A well maintained A-Model Ford of 1931 make occupies a pride of place in the garage of the owners of Lankashi Tea Estate in Tinsukia district. It is only fitting that the vintage car, which is still in running condition, should be in the possession of one of the oldest families, the Boruahs, of Dibrugarh.

The Boruah family traces back their root in Dibrugarh to the nineteenth century when the town was newly founded. It was a different time. India was still under the rule of the British. The rulers made inroads into the eastern most corner of the state where they discovered coal. The land and climate proved suitable for tea plantation. The British, who came to India as merchants, built a garh or fort on the bank of River Dibru in the 1840s and so was laid the foundation of Dibrugarh. The docking of ships at Mohana Ghat on the bank of River Brahmaputra was a normal sight. These vessels took away tea and coal from Assam.

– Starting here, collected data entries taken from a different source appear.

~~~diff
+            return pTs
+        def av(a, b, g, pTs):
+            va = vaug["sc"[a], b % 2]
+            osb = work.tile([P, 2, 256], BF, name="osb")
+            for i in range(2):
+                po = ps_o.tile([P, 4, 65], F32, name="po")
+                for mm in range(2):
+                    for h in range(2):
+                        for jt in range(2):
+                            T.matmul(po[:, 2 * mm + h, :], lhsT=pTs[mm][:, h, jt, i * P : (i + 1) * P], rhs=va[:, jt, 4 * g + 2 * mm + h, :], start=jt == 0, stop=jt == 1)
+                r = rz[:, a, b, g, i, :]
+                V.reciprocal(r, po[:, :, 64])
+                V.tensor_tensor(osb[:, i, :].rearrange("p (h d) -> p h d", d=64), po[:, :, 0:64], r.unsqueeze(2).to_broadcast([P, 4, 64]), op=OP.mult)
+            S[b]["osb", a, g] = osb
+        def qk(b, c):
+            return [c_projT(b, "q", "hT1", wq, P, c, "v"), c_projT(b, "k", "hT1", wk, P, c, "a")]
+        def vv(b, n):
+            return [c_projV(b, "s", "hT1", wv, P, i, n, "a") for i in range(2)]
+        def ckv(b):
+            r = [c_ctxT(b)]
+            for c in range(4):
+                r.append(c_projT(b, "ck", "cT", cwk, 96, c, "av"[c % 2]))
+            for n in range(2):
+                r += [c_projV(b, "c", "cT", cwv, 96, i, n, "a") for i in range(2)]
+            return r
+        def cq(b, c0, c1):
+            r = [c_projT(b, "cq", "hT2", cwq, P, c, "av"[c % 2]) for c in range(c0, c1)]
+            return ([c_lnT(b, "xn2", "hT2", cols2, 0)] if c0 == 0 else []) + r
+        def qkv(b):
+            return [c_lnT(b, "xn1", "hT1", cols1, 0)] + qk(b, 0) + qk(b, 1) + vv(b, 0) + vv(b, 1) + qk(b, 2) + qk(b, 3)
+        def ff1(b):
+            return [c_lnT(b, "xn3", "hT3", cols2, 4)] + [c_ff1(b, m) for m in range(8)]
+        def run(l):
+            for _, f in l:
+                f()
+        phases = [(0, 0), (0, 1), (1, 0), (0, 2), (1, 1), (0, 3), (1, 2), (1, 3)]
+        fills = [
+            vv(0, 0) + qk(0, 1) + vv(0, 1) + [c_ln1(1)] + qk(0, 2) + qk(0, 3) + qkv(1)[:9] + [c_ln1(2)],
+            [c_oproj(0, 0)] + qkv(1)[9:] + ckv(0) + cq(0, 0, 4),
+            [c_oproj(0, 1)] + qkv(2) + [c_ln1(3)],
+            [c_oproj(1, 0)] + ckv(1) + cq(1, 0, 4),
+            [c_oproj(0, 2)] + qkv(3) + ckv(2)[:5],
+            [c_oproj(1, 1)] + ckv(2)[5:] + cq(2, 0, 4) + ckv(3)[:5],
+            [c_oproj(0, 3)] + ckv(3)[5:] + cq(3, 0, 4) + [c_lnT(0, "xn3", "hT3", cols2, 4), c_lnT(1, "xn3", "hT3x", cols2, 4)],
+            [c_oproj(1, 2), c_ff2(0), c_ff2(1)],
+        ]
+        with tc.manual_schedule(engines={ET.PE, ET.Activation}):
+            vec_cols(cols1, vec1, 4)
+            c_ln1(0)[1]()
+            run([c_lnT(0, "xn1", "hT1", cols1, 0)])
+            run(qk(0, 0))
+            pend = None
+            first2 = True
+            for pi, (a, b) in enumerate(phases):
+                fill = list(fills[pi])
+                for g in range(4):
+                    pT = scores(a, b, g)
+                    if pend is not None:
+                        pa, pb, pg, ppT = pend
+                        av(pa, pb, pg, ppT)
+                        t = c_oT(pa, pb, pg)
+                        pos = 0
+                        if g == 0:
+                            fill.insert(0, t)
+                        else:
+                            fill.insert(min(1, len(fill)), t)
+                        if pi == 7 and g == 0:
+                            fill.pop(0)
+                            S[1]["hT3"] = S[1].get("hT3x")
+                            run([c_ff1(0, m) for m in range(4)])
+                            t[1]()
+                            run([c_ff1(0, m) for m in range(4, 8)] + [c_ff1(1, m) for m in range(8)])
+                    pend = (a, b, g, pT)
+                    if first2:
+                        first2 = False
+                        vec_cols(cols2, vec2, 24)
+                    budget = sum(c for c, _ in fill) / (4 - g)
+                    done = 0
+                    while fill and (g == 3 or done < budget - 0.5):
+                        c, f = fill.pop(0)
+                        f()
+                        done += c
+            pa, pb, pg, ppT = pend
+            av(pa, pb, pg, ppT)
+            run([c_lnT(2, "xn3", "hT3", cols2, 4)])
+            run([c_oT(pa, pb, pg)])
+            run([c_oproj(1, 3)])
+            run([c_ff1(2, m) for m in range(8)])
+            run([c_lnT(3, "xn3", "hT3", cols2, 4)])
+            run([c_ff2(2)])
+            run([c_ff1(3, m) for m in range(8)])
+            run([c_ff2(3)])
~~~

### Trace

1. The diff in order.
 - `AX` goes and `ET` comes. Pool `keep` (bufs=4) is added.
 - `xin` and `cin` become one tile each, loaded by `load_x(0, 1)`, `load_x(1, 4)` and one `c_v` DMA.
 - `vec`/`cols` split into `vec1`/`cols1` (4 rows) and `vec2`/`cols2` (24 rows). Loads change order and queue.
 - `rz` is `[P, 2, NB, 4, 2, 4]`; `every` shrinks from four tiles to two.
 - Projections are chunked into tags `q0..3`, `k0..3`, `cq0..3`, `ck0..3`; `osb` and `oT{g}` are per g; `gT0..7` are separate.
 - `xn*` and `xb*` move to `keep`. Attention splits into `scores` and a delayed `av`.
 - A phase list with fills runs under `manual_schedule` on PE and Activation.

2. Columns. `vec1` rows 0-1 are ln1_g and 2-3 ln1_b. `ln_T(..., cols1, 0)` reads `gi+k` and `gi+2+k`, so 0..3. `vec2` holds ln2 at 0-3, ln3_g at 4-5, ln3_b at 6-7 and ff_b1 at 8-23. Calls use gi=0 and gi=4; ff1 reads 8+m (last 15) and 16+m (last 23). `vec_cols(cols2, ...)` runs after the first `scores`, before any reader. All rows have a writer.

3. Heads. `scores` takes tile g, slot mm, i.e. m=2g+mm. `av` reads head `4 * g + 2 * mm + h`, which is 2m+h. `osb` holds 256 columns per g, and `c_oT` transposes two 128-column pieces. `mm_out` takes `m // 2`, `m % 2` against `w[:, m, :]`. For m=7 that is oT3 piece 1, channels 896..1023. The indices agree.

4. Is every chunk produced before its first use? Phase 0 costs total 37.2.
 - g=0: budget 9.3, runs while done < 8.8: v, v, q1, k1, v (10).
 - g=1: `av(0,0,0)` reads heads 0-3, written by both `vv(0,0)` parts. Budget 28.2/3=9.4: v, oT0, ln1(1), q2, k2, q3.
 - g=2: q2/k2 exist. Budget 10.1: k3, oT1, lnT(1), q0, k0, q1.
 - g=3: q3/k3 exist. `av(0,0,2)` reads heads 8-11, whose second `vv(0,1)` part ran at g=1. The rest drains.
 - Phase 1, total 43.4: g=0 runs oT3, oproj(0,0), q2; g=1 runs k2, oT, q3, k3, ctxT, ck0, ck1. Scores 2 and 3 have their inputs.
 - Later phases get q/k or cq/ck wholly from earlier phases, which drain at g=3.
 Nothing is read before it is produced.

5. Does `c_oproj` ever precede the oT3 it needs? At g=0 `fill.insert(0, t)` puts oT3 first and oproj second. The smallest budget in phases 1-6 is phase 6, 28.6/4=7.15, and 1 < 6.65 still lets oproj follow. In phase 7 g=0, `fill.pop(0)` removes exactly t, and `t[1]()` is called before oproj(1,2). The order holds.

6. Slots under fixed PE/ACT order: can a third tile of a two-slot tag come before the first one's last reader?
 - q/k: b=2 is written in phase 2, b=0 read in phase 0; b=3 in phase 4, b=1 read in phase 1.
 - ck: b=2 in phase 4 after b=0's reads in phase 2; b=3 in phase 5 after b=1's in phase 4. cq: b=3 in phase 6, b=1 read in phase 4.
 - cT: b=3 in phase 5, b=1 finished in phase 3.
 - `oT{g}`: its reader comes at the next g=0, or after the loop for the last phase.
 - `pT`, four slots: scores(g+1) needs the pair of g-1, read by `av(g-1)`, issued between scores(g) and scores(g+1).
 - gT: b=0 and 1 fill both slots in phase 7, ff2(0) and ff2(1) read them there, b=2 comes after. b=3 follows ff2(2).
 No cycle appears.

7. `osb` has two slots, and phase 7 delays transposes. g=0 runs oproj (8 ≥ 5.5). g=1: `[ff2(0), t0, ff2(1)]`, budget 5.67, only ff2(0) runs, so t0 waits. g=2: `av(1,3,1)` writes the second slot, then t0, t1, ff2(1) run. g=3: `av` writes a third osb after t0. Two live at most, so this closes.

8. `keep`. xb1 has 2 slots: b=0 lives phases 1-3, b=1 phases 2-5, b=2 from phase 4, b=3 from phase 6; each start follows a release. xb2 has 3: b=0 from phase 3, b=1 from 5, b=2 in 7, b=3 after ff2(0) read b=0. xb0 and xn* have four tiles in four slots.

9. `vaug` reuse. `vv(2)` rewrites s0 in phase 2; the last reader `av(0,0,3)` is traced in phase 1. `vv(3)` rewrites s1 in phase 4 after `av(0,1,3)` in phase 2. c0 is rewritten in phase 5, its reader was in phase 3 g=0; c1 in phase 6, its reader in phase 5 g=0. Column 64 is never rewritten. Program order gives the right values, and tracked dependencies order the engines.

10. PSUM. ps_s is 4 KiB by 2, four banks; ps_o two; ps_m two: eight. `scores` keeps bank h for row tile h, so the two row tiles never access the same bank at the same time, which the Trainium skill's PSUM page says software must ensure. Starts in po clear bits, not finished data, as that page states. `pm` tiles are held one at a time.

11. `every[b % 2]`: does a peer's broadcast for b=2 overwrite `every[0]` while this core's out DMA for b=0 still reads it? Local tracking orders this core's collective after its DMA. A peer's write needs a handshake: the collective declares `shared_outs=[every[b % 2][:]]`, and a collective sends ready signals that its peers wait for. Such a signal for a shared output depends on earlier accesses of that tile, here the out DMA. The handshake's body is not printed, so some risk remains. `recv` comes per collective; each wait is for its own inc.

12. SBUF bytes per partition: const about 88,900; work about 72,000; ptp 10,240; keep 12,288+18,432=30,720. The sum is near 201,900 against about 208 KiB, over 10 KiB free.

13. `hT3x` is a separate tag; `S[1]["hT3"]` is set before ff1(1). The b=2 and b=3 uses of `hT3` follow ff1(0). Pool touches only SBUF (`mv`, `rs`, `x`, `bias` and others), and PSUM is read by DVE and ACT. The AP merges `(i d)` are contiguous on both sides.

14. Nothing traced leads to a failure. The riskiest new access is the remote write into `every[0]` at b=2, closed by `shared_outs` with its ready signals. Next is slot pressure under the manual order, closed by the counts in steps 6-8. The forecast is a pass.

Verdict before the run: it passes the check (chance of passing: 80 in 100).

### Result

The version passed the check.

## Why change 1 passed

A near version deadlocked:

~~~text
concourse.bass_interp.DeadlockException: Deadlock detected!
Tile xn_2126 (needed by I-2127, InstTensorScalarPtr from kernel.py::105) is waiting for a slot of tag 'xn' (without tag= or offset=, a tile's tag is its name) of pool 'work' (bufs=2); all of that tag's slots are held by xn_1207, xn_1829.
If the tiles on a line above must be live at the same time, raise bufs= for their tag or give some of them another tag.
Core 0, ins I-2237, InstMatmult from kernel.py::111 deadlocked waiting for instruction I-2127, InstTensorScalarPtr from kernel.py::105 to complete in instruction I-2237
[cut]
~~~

The town mainly covered the area of present Amolapatty, Panchali and Topapul, the last being the place where Dharadhara Boruah set up home. He hailed from a family with long association with the Ahom Royalty and had left his ancestral home at Roja Hawli in Jorhat to work for the district administration. After moving to North Lakhimpur, which was the sadar of the district, he arrived at Dibrugarh in the 1860s when the offices were shifted here. It was his son, Jadunath Boruah, who went on to establish himself as one of the earliest successful Assamese entrepreneur.

Certain encounters turned out to be propitious in the life of Jadunath Boruah, with the first happening when he was just a schoolboy. The young boy grew up at an age when education had not yet spread in Assam. So the British relied on educated Bengali gentlemen they brought from Bengal to work in various capacities. One of them was ‘Kali Babu,’ who was a land surveyor. His services were in great demand as this was the period when Europeans were on an overdrive to possess land and open tea gardens.

The junior Boruah, who used to go to the ghats to watch the ships, struck up a friendship with Kali Babu and learnt about the latter’s trade during their interactions. A very intelligent boy, he was quick to realize the immense prospects that lay in the profession of land survey. It was not long before Jadunath Boruah set out to Calcutta, which was then the capital of British India, to become a land surveyor. From there, he went to Dhaka, where the office of the Director General of Land Survey was located. Determined to achieve his goal, the Assamese young man took up a course on land survey at Dhaka. It took him five years before getting recognition as a land surveyor. It was a well earned one.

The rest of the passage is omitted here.